Category Archives: General

Trading places

The Mac fansites are buzzing:

Apple has announced that Steve Jobs will not deliver the opening keynote presentation at the upcoming Macworld Expo in San Francisco on January 6th, 2009. Phil Schiller, Apple’s senior vice president of Worldwide Product Marketing, will take the stage in Jobs’ place. In addition, Apple announced that this is the final year in which Apple will exhibit at the Macworld Expo, pointing to the decreasing relevance of trade shows as Apple has expanded its direct contact with customers via retail stores and the company’s website.

MacWorld is one of the biggest Mac-related trade shows and the Steve Jobs keynote has always been the highlight. Many new Apple products have been announced here in the past. This is a significant press release, but not just for Apple enthusiasts. Many others have commented on the declining relevance of the trade show/expo format, and having endured quite a number of them on a variety of subjects – albeit never an Apple one – I certainly wouldn’t mourn their passing.
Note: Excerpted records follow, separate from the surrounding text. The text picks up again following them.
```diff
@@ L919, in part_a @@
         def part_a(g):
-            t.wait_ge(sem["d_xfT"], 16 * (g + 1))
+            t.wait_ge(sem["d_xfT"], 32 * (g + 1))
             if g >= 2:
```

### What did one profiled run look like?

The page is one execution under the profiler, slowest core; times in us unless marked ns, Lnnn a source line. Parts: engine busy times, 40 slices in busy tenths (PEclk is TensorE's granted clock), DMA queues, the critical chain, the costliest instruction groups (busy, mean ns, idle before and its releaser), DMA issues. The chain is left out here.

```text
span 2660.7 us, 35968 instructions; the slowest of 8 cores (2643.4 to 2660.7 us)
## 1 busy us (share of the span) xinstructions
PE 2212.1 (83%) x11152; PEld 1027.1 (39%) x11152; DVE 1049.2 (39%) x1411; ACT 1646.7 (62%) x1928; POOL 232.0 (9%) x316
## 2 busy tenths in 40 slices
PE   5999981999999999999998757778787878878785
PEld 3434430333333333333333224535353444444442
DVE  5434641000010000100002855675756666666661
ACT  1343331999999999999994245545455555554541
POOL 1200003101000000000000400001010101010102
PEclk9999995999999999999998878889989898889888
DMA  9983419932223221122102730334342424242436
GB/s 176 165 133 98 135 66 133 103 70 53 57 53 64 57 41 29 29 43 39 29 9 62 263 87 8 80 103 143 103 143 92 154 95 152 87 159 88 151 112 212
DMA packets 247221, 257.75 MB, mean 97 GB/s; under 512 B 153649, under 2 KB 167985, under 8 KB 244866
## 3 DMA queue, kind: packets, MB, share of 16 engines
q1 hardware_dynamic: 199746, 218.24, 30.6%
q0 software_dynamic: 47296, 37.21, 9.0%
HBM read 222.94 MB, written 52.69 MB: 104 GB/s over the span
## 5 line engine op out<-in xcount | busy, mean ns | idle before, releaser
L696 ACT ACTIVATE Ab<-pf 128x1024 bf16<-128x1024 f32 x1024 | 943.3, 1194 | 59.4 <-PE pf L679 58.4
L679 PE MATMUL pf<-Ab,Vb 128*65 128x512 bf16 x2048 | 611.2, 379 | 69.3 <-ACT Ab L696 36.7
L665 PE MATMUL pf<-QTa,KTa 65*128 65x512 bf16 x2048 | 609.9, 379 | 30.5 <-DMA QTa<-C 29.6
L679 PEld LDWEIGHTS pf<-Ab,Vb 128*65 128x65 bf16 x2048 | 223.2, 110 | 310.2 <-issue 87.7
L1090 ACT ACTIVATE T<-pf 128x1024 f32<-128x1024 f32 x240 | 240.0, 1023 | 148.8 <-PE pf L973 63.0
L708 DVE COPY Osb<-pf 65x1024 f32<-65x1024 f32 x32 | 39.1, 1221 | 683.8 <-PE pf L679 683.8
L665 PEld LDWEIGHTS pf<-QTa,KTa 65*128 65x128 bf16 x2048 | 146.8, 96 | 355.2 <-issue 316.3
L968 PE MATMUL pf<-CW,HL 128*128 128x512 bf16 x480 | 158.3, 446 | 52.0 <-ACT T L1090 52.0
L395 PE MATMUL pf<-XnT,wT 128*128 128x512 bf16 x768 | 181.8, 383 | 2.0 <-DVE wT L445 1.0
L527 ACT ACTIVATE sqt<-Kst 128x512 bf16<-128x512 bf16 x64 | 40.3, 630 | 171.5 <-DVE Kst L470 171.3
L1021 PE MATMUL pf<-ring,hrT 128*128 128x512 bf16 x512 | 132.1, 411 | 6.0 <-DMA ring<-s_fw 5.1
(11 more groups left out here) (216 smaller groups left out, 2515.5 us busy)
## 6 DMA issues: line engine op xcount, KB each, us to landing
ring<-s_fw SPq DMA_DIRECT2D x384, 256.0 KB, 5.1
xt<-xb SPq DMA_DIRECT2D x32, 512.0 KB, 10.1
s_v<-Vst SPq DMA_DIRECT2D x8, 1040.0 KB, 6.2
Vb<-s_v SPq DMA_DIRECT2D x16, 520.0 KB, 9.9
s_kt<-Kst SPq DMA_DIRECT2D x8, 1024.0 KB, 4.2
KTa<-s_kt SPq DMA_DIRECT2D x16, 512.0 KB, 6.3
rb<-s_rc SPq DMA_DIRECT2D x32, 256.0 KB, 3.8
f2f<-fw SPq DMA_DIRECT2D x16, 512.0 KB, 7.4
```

And that was when I was only a visitor. In January, though, we’ll have a stand at BETT – the big UK jamboree for education-related technologies. The charges for our small stand are ludicrous – £120 per power socket, for example, and over £300 for the most basic internet connection. The plentiful spam, junk mail and telesales calls we’ve received since registering as an exhibitor are another disincentive ever to do this again. And that’s just the start. Big companies like Apple spend many millions on attending such events.

So perhaps the trade shows are not long for this world. But, in the short term, it’s still deemed to be an important way to communicate with existing customers and to reach new ones. We’ll soon find out whether that’s the case. Please do come along and see us at BETT. Remember how we suffer to be there for you!

Besides, you should visit these shows while they still last, so you can tell your children about them…

A numbers game

I keep most of my email, except for spam and obviously temporary stuff. And I’m fairly careful about removing myself from mailing lists whenever possible.

But I notice that my IMAP server is currently storing just under 57,000 of my past messages. That’s over 9 years, so the average is only 17 per day that I’ve kept. It still seems like a big number, though!

Backup wisdom

I’ve been thinking about and experimenting with various backup options recently, seeking the One True Backup Solution. In my search for enlightenment I came across a rather nice site called The Tao of Backup.

Sequel server

Many of my readers, I know, have been good enough to read Rose’s novel, The Blackstone Key, and I suppose it would be terribly churlish to suggest that it might make a good Christmas present for somebody, so I shall avoid doing so.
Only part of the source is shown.